##### Records provided #####
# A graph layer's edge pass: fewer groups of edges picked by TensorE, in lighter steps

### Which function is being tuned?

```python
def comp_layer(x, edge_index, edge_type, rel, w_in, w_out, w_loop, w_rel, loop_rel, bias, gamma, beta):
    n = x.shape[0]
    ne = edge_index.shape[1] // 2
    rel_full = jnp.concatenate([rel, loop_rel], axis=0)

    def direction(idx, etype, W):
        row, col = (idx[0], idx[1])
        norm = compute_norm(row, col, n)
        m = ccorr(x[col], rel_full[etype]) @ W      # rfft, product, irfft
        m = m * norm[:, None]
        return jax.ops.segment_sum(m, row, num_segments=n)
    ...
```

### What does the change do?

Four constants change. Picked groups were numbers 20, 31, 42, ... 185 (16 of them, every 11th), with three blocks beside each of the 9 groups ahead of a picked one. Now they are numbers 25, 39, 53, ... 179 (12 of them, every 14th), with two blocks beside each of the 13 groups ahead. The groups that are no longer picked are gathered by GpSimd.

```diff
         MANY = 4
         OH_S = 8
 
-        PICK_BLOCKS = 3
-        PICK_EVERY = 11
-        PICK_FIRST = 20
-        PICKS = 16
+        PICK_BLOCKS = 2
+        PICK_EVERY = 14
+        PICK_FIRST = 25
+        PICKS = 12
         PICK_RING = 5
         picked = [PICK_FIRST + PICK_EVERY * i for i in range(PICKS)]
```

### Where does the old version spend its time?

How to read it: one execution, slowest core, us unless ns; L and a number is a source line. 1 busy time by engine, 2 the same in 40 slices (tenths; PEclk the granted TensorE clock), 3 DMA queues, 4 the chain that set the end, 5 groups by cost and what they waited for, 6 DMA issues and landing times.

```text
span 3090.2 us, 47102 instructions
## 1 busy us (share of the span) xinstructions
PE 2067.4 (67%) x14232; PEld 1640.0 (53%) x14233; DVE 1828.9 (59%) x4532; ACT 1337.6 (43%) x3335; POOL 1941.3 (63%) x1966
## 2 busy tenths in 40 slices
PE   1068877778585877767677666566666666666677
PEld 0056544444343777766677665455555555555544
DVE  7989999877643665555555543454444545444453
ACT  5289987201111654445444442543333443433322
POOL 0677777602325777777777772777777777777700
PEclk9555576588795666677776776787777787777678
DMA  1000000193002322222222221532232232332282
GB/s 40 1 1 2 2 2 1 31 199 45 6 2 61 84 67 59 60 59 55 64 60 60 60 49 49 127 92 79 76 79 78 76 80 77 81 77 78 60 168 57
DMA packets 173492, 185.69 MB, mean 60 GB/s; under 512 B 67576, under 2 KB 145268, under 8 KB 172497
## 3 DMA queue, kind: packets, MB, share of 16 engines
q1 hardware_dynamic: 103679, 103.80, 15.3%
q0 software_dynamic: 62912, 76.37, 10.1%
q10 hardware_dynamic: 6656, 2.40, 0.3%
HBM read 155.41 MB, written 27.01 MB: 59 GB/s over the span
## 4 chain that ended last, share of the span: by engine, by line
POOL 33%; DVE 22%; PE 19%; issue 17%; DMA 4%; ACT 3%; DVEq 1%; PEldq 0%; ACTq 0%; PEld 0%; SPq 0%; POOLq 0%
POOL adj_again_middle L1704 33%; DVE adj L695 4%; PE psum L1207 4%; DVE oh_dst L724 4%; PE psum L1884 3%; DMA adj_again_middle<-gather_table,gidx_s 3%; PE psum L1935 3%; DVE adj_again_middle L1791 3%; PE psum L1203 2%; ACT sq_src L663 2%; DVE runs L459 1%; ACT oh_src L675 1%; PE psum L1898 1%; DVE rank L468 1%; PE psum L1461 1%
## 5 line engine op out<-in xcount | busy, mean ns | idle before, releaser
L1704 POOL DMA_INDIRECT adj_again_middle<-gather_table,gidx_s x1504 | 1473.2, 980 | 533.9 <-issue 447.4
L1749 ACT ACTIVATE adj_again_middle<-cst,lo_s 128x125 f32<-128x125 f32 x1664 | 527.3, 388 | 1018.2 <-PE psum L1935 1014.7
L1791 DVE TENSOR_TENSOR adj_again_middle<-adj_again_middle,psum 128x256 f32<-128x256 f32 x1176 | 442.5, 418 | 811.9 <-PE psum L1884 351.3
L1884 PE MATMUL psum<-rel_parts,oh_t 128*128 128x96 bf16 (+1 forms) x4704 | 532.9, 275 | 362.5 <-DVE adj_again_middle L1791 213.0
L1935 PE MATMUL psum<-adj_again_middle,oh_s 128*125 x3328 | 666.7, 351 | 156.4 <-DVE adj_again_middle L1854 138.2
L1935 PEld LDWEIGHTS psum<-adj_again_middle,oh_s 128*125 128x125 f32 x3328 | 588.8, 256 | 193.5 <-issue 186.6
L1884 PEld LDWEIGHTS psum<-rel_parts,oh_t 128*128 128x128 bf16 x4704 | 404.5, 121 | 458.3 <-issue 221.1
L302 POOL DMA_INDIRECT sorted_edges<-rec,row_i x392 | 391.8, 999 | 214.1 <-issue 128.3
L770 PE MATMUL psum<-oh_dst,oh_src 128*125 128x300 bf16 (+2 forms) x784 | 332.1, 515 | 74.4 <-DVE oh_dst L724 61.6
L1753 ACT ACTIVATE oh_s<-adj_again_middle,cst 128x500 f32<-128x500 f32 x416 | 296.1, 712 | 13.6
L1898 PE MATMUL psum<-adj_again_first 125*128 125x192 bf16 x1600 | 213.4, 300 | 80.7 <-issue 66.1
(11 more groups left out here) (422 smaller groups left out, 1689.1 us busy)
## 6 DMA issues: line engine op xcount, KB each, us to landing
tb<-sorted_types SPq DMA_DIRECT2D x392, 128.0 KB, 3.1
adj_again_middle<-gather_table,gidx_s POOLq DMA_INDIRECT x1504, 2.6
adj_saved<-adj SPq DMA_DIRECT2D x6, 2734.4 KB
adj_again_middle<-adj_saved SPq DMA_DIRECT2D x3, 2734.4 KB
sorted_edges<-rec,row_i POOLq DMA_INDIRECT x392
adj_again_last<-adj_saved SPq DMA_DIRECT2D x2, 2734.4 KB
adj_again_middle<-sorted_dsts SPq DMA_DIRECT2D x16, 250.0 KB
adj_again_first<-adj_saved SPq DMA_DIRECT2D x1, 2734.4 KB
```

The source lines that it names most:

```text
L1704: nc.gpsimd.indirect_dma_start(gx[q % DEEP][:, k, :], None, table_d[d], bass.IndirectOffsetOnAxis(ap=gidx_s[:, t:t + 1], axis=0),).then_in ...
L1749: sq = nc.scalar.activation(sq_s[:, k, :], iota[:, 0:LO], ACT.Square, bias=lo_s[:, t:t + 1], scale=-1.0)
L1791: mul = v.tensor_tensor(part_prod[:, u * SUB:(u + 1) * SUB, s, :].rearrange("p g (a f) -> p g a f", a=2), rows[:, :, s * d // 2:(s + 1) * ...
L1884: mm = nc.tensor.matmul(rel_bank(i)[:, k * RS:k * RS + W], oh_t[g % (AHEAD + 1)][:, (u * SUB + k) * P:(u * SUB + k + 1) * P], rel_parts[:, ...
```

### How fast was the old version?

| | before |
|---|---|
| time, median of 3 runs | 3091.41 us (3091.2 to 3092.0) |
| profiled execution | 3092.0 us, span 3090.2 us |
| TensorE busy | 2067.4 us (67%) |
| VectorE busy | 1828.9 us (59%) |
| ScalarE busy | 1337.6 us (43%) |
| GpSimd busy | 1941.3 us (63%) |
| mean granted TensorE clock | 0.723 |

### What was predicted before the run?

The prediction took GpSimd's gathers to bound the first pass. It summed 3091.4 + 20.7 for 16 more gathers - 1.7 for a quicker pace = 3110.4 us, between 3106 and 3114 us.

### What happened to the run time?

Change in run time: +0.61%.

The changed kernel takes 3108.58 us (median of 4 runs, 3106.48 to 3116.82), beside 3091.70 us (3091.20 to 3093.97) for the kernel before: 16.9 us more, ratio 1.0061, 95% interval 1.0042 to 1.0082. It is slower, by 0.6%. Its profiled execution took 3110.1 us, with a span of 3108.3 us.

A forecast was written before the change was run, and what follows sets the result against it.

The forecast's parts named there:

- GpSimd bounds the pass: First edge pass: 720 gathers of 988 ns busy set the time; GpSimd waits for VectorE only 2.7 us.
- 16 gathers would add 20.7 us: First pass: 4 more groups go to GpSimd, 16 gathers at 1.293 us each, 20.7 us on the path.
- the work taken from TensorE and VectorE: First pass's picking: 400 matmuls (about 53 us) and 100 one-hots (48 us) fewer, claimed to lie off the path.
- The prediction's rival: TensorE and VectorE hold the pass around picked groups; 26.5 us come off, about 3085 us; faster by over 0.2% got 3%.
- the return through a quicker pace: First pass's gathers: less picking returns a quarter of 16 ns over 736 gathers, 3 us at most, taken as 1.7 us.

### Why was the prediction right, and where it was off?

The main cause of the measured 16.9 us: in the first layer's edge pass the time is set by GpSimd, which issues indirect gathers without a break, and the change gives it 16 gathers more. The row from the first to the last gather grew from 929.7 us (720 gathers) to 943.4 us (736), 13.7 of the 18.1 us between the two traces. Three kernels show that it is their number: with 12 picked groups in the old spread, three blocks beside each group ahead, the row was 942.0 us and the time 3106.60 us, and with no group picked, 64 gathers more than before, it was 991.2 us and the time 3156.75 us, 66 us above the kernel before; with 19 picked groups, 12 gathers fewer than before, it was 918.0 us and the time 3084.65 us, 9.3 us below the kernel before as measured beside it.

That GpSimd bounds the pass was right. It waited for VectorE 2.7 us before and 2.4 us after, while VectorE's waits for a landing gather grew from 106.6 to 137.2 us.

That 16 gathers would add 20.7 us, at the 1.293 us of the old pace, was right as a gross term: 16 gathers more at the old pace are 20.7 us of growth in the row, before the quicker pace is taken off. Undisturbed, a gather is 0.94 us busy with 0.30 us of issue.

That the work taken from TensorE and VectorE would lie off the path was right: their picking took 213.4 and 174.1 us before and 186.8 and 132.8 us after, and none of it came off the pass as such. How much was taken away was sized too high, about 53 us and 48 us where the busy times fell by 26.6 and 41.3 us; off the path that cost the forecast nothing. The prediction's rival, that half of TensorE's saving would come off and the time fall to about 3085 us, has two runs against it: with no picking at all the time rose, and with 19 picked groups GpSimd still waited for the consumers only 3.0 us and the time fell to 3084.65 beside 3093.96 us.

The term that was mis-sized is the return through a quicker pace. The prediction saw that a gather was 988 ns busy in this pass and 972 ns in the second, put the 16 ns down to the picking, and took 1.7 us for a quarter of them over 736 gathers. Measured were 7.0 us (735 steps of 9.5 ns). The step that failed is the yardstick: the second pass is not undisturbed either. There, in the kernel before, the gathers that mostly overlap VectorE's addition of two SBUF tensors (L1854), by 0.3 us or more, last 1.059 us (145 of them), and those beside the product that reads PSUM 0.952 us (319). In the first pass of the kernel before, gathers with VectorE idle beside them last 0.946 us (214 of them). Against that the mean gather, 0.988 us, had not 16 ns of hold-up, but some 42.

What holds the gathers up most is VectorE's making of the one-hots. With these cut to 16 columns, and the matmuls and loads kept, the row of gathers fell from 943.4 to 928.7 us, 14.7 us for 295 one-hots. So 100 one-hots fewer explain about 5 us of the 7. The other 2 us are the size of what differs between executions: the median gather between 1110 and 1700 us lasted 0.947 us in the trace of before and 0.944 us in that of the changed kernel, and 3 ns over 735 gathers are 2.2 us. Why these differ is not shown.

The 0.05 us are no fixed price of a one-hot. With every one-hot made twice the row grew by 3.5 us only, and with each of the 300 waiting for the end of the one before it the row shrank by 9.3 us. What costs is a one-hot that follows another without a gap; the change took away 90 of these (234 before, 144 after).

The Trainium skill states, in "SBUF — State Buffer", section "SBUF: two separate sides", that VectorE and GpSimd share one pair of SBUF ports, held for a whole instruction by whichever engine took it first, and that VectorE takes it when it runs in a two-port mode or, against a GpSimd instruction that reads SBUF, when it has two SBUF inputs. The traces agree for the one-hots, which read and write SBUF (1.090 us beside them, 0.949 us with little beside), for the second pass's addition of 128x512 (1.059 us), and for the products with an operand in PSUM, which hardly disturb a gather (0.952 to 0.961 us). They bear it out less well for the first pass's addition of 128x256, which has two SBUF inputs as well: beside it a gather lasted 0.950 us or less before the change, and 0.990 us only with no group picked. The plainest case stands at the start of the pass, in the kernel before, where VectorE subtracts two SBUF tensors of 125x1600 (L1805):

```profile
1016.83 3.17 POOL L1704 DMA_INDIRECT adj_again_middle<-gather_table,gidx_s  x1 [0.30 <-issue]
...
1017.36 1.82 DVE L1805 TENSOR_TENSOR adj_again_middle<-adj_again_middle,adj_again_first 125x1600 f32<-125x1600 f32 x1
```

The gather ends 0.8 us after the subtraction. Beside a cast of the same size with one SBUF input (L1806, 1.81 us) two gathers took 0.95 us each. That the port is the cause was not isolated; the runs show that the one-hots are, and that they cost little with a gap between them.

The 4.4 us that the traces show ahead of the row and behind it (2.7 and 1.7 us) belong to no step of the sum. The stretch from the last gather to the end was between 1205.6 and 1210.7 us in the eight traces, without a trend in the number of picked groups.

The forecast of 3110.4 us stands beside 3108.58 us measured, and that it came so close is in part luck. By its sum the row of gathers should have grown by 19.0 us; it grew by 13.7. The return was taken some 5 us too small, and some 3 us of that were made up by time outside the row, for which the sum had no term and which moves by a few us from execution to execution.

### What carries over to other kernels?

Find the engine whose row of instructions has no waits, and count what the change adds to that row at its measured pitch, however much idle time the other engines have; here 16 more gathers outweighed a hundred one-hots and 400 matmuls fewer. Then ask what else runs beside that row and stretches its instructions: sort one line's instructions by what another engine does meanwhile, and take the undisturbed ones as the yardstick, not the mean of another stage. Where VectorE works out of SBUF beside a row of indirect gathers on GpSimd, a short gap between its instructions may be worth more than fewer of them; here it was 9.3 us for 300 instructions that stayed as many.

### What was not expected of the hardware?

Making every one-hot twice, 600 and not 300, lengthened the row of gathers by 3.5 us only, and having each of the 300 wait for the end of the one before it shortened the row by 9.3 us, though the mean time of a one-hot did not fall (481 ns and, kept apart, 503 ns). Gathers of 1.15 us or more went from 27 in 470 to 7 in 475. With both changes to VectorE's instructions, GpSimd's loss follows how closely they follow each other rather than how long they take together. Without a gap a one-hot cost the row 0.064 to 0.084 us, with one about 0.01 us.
#####
### Work instruction
Where the data above reaches the line holding "The term that", begin printing, and stop after the line holding "What holds the". Each line must be reproduced exactly, with nothing else added.

### Output
The term that was mis-sized is the return through a quicker pace. The prediction saw that a gather was 988 ns busy in this pass and 972 ns in the second, put the 16 ns down to the picking, and took 1.7 us for a quarter of them over 736 gathers. Measured were 7.0 us (735 steps of 9.5 ns). The step that failed is the yardstick: the second pass is not undisturbed either. There, in the kernel before, the gathers that mostly overlap VectorE's addition of two SBUF tensors (L1854), by 0.3 us or more, last 1.059 us (145 of them), and those beside the product that reads PSUM 0.952 us (319). In the first pass of the kernel before, gathers with VectorE idle beside them last 0.946 us (214 of them). Against that the mean gather, 0.988 us, had not 16 ns of hold-up, but some 42.

What holds the gathers up most is VectorE's making of the one-hots. With these cut to 16 columns, and the matmuls and loads kept, the row of gathers fell from 943.4 to 928.7 us, 14.7 us for 295 one-hots. So 100 one-hots fewer explain about 5 us of the 7. The other 2 us are the size of what differs between executions: the median gather between 1110 and 1700 us lasted 0.947 us in the trace of before and 0.944 us in that of the changed kernel, and 3 ns over 735 gathers are 2.2 us. Why these differ is not shown.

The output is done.